= Ellen Mortyn =

English actress

Ellen Mortyn (c. 1834 – 22 June 1859) was an English actress who died of consumption in Australia under controversial circumstances.

== History ==
Nothing has been found as to her early life. She was described as a leading lady of the Theatre Royal, Dublin. She was married to Charles George Mortyn of London and had two children, but had left him around 1855 on account of his drunken behavior.

She came to Australia in 1858 with George Coppin to play with G. V. Brooke's company at Melbourne's Theatre Royal.
In August she starred with Fred Younge in Tom Taylor's Pygmalion-esque An Unequal Match as "Hester Gazebrook", the role in which Lillie Langtry made her American debut in 1882.
She next played "Miriam" in (Mr) Shirley Brooks' Daughter of the Stars, a two-act play touted as a comedy, but was criticised as an extended homily which "would only amuse Society of Friends adherents and undertakers".
Next was Taylor's Helping Hands, which also starred the two Younge brothers - Fred and Richard.

She also played in Bayle Bernard's A Life's Trial, Douglas Jerrold's St Cupid,
She was a well-received Ophelia, in Hamlet, her first appearance in Shakespeare in Australia.

== Death ==
Her last role was as "Sylvia" in The Two Gentlemen of Verona at the Theatre Royal, Melbourne from 6 June 1859, but had to retire a week later due to haemorrhage of the lungs, attended to by Dr L. L. Smith and nursed by Mrs Smith and Brooke's wife. Her condition worsened rapidly and she died two weeks later, suffering pulmonary phthisis, caused by tuberculosis, hastened by hemoptysis (coughing up blood) and had been originally reported as having broken a blood vessel.

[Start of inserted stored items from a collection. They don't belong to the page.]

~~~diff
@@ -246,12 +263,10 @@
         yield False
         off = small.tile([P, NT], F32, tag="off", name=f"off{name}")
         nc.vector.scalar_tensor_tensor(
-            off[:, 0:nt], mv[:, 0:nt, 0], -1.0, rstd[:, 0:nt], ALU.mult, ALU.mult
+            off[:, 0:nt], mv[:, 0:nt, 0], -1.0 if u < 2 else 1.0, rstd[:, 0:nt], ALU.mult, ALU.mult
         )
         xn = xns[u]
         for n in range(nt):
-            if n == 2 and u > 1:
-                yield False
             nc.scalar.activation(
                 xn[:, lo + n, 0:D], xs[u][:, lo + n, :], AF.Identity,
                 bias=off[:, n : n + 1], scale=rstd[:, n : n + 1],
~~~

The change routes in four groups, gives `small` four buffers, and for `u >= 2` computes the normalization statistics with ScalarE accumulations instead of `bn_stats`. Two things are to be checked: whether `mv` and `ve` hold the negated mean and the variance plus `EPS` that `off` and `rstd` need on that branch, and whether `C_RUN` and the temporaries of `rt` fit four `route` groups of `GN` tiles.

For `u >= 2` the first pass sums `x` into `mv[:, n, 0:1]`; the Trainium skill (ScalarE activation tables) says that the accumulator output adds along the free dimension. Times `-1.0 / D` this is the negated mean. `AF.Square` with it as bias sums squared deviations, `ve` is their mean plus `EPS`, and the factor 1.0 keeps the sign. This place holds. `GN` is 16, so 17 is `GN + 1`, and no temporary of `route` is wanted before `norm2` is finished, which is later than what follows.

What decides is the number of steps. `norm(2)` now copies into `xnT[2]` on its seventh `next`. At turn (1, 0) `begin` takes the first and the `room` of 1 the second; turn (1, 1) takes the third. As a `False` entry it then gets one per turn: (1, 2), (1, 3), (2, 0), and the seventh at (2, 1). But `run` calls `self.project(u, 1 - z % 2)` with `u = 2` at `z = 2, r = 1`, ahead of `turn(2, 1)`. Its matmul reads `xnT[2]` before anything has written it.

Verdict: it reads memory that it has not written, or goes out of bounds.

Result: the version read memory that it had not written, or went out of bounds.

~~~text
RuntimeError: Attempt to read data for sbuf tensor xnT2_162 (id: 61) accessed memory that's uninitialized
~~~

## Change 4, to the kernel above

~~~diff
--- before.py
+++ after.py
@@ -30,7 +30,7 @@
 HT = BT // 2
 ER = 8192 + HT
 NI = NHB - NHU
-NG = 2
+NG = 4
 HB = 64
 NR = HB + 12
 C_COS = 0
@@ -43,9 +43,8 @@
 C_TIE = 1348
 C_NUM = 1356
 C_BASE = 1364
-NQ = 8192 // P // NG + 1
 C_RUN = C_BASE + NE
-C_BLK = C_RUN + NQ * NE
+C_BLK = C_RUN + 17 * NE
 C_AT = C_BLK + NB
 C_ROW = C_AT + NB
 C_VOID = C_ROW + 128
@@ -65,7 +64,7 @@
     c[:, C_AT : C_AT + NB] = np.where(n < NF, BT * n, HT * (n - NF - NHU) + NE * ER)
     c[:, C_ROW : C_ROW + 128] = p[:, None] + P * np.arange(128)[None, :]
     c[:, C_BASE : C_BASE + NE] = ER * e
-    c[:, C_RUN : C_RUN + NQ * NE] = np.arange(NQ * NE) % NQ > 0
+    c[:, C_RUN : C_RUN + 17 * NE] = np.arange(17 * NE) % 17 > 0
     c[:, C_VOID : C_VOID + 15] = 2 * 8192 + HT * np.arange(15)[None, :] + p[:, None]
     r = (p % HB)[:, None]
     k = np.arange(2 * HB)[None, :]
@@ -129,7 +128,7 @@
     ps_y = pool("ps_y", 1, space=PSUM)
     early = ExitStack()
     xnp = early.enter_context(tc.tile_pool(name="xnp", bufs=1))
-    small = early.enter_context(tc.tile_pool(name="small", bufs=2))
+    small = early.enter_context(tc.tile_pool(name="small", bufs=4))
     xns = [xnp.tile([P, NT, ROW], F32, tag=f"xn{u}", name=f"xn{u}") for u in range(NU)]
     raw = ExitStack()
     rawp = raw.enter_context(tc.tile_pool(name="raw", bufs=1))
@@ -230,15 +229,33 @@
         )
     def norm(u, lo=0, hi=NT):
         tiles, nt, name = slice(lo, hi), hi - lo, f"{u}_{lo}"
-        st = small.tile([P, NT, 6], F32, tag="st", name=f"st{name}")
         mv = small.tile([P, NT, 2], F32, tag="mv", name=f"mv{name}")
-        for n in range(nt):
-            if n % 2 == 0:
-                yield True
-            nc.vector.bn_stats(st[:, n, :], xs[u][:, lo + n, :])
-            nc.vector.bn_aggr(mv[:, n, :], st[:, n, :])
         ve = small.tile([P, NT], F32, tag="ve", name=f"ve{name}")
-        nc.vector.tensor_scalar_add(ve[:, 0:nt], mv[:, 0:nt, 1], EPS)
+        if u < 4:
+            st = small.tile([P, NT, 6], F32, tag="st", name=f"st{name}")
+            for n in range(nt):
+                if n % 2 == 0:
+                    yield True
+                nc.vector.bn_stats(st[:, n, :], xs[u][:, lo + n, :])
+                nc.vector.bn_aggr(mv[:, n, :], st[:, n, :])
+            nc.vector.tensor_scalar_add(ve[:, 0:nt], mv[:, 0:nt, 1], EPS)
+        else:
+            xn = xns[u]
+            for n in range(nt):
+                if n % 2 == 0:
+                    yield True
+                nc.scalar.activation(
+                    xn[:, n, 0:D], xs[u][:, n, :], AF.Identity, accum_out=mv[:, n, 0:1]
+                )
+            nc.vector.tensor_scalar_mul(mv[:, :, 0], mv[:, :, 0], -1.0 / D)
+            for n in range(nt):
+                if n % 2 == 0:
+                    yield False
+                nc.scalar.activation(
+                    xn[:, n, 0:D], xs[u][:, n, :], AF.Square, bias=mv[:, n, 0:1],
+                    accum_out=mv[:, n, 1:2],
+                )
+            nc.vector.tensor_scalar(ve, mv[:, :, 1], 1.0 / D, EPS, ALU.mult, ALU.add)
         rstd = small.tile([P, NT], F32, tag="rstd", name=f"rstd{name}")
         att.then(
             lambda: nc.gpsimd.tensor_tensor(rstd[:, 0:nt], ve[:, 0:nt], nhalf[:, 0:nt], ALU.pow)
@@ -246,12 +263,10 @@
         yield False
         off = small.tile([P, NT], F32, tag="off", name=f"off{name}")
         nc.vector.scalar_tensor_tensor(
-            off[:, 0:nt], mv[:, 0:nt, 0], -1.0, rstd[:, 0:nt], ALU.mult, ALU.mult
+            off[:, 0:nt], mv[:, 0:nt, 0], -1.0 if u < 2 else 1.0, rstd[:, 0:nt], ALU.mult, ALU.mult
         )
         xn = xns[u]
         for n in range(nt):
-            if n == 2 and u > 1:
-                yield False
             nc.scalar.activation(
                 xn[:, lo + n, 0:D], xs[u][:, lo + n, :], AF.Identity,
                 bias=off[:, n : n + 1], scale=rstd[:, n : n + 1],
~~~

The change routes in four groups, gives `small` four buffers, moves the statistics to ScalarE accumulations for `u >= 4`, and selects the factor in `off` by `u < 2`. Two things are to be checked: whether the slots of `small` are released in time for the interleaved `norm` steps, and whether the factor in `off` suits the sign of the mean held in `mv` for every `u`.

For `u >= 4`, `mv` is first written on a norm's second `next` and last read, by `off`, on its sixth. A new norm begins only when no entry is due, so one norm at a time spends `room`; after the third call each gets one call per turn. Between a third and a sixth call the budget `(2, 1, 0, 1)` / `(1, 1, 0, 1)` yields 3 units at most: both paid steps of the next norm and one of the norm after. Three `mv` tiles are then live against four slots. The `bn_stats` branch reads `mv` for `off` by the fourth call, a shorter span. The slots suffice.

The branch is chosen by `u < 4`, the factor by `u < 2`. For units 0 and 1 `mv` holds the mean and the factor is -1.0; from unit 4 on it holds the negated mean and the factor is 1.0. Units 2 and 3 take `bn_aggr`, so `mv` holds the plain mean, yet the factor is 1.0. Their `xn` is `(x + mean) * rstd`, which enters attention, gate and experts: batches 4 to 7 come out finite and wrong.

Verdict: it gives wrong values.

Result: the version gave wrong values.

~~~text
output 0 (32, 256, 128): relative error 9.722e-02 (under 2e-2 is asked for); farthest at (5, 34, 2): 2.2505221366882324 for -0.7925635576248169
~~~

Popular rumour had her procuring an abortion from Dr Smith and dying from complications. At the inquest a surgeon, Dr Iffla, testified that she was pregnant and he had refused to perform such a procedure as it was illegal, and that he didn't want legal problems like those of Dr L. L. Smith. She subsequently consulted Smith. The subject was not pursued further as four medical men testified that she had died from complications arising from diseased lungs.

Her remains were buried at the New Melbourne Cemetery, attended by members of both Houses of Parliament and City Council, Press, and several thousand onlookers.
Pallbearers included Dr L. L. Smith, George Coppin, G. V. Brooke and Robert Heir.
Fund-raising benefits for Mortyn's daughter were conducted by the two companies with which she had been associated — those of the Theatre Royal and the Olympic, but such was the ill-feeling between the two that G. V. Brooke of the "Royal" would not countenance Younge's suggestion of combining the two sums.